A comédia Sylvia, em cartaz no Teatro Petrorio das Artes (Shopping da Gávea), é adaptação de Simone Zucato para texto de A.R. Gurney. Manchete de jornal sensacionalista: “Marido bem sucedido pega cachorra (o animal!) em parque, leva pra casa e causa ciúmes na esposa”. A relação da novata com seu dono muda a relação familiar, profissional e pessoal do homem. Mas... seria Sylvia apenas estopim para problemas acumulados? Insatisfação no trabalho, ausência dos filhos, rotina do casamento? Além das questões, a peça propõe uma reflexão sobre como as pessoas tratam seus animais domésticos como filhos. Quem se lembra de Françoise Forton no brilhante papel de Meg Trajano e a sua cadelinha pug, Inès, na novela Por Amor?

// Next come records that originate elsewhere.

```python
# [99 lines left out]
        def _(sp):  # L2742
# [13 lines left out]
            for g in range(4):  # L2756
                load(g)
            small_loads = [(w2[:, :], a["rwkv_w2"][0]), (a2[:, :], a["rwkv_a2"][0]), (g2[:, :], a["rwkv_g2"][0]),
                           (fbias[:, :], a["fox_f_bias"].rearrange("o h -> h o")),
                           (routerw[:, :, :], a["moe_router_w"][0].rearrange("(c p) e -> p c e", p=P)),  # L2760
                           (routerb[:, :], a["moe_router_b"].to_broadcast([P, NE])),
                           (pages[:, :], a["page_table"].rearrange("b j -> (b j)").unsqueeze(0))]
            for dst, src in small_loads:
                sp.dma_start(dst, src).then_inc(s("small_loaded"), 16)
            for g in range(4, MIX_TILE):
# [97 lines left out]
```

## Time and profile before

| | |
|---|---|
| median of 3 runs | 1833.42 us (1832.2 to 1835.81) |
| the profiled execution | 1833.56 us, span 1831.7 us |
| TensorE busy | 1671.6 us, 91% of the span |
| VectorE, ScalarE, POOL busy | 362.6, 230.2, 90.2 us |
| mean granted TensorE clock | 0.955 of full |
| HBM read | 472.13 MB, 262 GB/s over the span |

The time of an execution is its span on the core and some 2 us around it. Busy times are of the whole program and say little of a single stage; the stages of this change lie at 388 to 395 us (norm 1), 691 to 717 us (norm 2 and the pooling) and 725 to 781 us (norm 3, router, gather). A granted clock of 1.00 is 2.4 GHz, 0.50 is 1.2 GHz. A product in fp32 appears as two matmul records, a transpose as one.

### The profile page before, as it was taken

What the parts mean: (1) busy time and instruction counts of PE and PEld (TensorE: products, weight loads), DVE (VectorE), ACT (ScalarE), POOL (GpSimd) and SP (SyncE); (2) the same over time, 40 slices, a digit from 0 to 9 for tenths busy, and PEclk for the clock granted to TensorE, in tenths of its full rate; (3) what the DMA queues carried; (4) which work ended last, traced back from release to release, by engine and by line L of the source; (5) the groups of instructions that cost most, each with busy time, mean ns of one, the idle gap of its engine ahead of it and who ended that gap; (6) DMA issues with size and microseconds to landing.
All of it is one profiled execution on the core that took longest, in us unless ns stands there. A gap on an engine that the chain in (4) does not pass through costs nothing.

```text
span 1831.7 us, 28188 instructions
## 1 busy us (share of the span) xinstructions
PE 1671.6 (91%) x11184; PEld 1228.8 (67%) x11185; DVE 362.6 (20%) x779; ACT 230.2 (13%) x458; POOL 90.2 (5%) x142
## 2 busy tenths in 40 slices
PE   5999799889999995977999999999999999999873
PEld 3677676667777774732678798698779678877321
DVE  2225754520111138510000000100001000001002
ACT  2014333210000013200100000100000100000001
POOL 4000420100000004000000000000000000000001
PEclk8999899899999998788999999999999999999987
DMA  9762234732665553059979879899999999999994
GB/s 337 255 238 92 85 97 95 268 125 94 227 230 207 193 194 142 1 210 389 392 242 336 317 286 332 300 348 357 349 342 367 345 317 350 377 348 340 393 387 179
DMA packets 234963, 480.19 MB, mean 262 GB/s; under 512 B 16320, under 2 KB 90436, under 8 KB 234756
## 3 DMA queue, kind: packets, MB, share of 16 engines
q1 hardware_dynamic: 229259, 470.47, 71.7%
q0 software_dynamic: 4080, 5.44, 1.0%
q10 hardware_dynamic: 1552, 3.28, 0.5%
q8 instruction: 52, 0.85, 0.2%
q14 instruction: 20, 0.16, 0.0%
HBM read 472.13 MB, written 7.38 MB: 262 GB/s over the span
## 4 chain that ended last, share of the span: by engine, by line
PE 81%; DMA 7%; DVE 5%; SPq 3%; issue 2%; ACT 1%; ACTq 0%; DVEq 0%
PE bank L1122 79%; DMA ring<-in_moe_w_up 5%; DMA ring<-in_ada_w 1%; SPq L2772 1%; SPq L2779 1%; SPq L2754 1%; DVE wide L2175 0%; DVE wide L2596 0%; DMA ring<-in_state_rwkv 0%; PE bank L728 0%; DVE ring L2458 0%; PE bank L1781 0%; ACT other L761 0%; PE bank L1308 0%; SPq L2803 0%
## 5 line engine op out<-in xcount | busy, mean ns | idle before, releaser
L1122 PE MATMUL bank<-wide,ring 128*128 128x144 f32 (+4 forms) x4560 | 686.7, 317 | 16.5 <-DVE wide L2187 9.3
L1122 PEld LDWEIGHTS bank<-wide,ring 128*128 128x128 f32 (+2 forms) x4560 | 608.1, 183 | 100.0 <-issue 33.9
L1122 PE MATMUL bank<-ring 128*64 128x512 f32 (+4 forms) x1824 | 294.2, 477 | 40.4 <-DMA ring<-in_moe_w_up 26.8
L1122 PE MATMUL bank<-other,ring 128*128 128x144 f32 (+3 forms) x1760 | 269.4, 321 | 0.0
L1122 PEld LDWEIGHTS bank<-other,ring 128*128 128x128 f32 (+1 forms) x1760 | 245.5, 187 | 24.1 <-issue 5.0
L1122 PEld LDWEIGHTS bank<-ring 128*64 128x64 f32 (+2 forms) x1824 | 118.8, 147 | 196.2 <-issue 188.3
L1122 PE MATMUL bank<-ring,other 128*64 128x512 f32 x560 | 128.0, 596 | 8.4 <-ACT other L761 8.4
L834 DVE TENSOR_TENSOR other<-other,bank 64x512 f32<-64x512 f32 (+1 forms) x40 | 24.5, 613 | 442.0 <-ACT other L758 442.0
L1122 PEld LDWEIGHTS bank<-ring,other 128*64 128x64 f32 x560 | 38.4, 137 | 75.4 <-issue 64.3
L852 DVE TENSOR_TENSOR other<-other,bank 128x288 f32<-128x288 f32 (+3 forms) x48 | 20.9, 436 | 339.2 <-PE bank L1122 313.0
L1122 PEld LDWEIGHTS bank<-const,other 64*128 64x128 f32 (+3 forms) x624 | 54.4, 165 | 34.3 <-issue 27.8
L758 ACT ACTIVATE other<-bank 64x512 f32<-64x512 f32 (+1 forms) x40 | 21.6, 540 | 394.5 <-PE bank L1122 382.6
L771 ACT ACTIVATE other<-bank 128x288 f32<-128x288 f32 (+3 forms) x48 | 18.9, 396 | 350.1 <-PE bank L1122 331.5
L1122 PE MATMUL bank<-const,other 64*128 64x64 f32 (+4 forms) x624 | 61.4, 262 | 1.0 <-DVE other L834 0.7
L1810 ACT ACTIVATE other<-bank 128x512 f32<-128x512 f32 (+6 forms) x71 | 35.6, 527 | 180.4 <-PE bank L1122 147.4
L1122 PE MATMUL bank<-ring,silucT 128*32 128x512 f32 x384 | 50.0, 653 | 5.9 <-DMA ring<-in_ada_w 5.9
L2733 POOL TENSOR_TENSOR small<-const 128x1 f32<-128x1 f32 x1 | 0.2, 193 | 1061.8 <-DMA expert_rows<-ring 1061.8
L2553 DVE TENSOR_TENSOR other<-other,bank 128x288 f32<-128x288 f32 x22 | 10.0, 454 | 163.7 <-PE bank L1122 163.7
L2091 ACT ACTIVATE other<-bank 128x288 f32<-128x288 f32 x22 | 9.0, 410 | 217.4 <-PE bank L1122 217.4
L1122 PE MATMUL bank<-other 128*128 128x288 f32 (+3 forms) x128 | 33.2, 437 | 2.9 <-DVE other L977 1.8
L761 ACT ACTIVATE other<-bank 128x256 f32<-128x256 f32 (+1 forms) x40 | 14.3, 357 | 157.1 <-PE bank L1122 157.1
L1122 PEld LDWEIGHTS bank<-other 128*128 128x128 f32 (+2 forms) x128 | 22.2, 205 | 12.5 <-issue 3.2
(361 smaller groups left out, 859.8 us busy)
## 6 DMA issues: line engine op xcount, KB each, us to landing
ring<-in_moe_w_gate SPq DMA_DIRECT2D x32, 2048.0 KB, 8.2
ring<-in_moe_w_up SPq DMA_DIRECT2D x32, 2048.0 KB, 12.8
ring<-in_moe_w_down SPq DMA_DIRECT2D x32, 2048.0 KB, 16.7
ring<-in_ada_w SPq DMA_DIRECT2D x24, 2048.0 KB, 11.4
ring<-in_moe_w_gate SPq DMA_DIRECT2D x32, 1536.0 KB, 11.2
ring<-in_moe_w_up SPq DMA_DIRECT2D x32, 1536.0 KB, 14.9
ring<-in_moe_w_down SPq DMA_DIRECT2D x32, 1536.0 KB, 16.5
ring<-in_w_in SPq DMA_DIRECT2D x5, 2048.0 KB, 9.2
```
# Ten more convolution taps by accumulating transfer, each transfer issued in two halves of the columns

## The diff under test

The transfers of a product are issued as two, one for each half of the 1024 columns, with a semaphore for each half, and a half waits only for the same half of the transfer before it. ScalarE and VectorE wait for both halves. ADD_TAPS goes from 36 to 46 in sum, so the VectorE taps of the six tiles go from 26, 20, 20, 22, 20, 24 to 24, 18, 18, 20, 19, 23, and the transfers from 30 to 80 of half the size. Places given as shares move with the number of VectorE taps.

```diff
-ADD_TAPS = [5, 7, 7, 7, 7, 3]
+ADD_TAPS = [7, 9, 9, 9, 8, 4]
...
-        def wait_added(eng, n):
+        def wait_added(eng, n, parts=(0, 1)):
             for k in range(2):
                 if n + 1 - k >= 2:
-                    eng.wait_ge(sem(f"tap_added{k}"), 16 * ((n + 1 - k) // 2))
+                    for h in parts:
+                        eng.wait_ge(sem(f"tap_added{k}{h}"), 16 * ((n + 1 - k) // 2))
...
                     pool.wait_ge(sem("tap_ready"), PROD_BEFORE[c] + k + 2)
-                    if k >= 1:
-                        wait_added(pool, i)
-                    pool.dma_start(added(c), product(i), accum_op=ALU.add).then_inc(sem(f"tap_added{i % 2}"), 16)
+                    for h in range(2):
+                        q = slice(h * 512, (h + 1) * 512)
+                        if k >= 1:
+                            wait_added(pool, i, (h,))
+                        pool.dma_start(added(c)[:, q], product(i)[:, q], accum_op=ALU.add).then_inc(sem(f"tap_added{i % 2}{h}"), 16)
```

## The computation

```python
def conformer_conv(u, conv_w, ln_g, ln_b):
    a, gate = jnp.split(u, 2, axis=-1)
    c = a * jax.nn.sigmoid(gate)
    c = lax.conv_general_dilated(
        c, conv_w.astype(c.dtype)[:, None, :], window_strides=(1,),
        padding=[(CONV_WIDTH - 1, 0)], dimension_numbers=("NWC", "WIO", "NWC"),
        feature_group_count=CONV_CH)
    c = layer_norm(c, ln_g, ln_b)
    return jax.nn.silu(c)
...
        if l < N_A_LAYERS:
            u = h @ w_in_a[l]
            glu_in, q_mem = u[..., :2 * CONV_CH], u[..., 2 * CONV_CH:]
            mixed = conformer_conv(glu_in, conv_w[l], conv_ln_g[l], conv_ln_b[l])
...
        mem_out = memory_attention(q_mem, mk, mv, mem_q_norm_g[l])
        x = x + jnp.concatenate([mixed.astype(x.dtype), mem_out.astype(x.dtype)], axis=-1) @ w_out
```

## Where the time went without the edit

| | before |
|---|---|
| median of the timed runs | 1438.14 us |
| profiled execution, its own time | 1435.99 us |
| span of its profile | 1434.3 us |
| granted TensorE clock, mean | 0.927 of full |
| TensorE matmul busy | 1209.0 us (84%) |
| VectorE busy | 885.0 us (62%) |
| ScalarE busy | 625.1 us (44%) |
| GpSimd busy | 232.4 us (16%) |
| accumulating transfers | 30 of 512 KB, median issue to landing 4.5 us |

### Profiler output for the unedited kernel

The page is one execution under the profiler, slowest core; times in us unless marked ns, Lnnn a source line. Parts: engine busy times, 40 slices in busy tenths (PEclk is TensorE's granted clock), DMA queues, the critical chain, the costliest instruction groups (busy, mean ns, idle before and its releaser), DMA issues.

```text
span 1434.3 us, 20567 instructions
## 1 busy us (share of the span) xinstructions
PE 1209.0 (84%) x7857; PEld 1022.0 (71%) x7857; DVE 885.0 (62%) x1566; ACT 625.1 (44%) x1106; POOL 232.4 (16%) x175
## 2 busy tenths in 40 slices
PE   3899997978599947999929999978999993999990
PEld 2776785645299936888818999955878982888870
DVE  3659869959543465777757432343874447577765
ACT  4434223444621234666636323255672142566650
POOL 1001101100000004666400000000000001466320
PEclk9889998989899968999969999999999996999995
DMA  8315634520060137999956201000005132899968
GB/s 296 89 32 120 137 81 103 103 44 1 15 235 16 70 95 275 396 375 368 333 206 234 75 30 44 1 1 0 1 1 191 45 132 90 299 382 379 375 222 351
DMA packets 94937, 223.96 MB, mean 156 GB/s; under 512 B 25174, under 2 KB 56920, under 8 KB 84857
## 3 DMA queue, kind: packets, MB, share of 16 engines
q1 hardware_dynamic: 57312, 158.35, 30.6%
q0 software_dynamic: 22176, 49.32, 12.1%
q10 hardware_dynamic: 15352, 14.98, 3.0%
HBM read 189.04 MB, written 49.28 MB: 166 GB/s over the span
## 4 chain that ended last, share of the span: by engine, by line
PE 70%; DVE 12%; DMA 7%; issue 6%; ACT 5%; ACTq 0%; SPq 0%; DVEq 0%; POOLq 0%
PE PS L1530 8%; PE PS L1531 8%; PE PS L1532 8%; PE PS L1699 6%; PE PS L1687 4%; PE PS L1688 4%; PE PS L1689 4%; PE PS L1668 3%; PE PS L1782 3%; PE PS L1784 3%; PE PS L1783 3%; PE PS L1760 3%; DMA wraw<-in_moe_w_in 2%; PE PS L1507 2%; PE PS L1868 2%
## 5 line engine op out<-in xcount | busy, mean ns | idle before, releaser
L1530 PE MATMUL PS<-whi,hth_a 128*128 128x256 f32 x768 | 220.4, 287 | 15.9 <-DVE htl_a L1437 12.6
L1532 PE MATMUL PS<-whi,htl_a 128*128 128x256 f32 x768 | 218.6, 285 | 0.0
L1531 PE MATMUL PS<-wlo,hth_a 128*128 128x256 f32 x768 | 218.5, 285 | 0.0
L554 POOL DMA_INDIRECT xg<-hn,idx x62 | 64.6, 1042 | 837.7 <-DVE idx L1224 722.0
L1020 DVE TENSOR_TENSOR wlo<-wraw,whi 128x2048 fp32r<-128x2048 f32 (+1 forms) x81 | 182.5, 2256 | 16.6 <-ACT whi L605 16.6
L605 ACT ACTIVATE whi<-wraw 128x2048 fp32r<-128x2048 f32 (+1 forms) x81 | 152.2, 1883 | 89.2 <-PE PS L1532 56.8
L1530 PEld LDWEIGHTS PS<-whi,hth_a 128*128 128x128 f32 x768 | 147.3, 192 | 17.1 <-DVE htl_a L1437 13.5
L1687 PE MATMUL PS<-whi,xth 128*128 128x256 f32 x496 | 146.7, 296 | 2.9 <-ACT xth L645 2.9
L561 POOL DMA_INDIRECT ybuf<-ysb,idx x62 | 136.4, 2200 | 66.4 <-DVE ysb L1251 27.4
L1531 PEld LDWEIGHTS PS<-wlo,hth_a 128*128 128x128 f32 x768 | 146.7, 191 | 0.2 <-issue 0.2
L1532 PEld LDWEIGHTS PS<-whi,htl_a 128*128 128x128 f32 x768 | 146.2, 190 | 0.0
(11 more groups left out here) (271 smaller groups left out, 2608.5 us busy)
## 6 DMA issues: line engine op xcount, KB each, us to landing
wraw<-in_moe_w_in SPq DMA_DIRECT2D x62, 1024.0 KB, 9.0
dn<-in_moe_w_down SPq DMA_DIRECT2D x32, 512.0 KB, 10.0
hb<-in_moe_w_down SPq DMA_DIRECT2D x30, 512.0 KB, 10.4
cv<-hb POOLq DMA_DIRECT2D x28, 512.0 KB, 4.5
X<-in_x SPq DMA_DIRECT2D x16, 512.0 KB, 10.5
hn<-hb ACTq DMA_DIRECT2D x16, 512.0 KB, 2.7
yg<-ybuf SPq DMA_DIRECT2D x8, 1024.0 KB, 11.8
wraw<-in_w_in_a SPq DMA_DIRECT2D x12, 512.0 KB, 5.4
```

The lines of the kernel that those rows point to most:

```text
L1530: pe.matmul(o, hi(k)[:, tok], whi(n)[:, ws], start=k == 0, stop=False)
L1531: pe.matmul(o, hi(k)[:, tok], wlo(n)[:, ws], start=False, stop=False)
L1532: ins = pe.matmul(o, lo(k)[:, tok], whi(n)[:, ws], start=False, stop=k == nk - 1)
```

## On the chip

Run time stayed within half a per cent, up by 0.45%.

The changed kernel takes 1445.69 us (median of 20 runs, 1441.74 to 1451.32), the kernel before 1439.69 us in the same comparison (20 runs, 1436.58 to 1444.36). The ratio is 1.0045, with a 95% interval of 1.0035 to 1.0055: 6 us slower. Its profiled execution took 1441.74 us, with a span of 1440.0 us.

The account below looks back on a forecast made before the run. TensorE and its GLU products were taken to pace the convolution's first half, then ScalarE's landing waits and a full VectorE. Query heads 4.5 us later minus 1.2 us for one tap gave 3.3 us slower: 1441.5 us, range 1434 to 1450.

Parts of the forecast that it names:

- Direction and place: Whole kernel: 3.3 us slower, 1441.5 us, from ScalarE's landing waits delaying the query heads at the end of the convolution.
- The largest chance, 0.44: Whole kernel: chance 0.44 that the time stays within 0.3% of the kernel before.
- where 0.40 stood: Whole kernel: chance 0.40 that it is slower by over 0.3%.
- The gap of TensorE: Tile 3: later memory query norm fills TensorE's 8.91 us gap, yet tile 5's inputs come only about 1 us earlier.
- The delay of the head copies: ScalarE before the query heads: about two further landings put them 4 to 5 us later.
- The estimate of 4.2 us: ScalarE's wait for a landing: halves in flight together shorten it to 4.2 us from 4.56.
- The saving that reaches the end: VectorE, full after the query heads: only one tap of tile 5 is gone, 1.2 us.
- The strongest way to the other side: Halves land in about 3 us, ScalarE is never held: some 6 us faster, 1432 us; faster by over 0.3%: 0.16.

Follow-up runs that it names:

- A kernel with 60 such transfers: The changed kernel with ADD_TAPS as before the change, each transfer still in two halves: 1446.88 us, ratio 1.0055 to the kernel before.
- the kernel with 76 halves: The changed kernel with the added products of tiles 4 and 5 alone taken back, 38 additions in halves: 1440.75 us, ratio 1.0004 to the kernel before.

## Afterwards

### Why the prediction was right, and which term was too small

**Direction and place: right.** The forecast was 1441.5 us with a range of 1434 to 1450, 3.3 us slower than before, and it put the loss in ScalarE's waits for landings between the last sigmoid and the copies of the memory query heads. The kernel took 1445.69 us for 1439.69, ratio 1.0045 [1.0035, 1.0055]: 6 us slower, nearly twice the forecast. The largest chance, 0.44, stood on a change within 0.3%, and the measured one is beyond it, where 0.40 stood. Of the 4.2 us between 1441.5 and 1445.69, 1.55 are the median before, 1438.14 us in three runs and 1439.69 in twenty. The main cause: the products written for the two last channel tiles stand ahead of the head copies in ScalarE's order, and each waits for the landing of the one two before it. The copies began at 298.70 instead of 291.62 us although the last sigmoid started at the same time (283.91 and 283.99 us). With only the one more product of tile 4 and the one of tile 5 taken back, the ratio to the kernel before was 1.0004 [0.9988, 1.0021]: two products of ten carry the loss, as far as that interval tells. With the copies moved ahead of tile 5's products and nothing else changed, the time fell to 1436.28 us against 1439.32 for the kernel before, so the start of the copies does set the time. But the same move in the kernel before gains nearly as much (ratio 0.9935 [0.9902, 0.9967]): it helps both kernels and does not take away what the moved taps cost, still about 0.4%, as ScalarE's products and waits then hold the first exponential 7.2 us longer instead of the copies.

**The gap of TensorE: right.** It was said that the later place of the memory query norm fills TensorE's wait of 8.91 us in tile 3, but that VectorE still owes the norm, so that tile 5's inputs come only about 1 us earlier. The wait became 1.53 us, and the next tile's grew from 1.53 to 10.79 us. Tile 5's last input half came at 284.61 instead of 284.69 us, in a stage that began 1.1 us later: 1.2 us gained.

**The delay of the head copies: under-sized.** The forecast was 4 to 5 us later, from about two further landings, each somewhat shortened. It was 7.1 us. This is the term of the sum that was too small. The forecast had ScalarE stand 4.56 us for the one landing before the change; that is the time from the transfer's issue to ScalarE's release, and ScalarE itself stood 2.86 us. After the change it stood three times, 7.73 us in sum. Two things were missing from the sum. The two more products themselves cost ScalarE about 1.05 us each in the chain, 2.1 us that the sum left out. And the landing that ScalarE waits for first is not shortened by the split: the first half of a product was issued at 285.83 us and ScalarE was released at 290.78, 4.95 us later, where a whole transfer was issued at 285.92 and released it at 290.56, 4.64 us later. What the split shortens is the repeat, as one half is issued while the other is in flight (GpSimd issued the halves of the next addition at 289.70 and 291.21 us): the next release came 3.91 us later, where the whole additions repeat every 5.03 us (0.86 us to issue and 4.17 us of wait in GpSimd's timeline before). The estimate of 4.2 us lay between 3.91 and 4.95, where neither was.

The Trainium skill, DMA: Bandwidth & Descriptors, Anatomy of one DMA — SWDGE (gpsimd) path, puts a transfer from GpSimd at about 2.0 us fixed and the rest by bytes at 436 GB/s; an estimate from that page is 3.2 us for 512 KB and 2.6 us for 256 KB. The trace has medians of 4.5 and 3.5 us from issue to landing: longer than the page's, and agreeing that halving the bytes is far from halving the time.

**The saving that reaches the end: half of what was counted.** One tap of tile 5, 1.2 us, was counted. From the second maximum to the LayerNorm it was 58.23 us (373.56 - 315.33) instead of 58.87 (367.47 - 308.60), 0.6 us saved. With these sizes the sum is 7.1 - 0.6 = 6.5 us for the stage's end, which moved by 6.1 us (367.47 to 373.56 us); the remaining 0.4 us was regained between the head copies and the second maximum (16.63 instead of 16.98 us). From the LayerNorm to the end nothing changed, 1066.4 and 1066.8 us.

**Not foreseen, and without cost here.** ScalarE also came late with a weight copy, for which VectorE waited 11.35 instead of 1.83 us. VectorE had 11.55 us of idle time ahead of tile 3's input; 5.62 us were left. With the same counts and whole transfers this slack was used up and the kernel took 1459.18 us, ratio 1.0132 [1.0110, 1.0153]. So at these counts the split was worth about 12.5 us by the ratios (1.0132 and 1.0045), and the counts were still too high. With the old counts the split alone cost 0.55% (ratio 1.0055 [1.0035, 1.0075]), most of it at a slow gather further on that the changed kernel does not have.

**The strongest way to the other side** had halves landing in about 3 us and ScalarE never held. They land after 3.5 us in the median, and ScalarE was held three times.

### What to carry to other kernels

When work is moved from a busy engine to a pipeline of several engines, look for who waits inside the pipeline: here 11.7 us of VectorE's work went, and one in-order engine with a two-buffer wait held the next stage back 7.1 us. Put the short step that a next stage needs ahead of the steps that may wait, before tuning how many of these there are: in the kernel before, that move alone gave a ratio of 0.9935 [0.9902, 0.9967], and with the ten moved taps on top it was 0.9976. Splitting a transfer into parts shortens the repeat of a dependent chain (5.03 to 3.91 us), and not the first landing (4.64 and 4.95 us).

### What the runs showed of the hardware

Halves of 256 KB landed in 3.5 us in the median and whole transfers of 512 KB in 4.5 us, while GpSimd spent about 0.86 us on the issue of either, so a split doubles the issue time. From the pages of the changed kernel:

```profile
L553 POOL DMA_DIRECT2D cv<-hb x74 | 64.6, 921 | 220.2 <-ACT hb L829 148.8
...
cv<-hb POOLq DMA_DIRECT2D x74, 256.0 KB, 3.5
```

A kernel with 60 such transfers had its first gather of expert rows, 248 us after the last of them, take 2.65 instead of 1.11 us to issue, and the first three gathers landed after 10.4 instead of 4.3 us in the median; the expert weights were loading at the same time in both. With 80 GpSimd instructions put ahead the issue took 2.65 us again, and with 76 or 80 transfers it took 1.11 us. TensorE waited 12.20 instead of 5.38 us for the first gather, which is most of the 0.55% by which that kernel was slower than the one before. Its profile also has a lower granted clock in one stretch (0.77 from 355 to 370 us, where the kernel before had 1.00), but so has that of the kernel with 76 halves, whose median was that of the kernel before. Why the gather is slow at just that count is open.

No palco, o ótimo cenário de Camila Schimtz ora é parque, ora é casa. O figurino é do craque Marcelo Marques, luz bonita e eficiente de Wagner Freire, direção de movimento de Sueli Guerra e trilha sonora de Daniel Maia, que capricha nas escolhas de músicas com tema. Até “Dog Days Are Over” está lá!
Gustavo Wabner é o diretor da peça e consegue captar o que de melhor cada ator tem a oferecer ao público, não faz economia de boas marcas e limpa a cena sempre que tem conflito. Gustavo valoriza os momentos de extremo humor e reflexão. Além disso, na cena da psicóloga, mesmo em tom de humor, Gustavo ilumina informações relevantes sobre as relações humanas, fuga, evitação, desgaste. Os personagens se mostram muito reais.
O elenco, diferente de São Paulo, tem Claudia Ventura (em SP era Françoise Forton) e Alexandre Dantas (em SP era Cassio Scapin) nos papeis de esposa e marido. Casados na vida real, a sintonia dos dois em cena é imensa. A verve cômica e a afinação musical de Claudia Ventura dão lugar a uma interpretação segura de uma esposa, Kate, que tenta resgatar seu marido perdido para a cachorra (o animal!). Alexandre Dantas é Greg, o confuso marido que se perde no amor pelo animalzinho, transferindo as frustrações e descobrindo novos caminhos de vida. Ótimos, como sempre. Simone Zucato acumulando as funções de produtora, tradutora e Sylvia é uma beleza em cena. Acerta no tom e na medida em que sabe que a cachorra é o ponto de ligação entre as questões da peça.
Rodrigo Fagundes se alterna entre Tom, o amigo do parque que sabe tudo sobre cachorros, Sônia a amiga descompensada de Kate, e Nadir, a(o) psicólogo(a) que deixa o paciente decidir se ele(ela) é homem ou mulher. A presença de Rodrigo Fagundes em cena é um deleite para os deuses do teatro e para o público. Só a sua entrada em cena já faz a plateia prestar atenção, pois sabe que vem coisa! A cena de Sônia com Kate é hilária. Impossível segurar a gargalhada. Rodrigo se destaca pela versatilidade, tom de voz, presença cênica, verdade e compromisso com o humor.
Sylvia traz para os palcos cariocas reflexão com humor. A sensibilidade de toda a equipe, a competência dos atores e direção, faz desta comédia romântica um espetáculo leve e divertido mas que tem a emoção e a reflexão apresentadas para que saiamos do teatro pensando nas relações, nos animais de estimação e, principalmente, como estamos valorizando as pessoas que nos cercam. A gargalhada é garantida. Não perca a comédia Sylva. Viva o teatro!!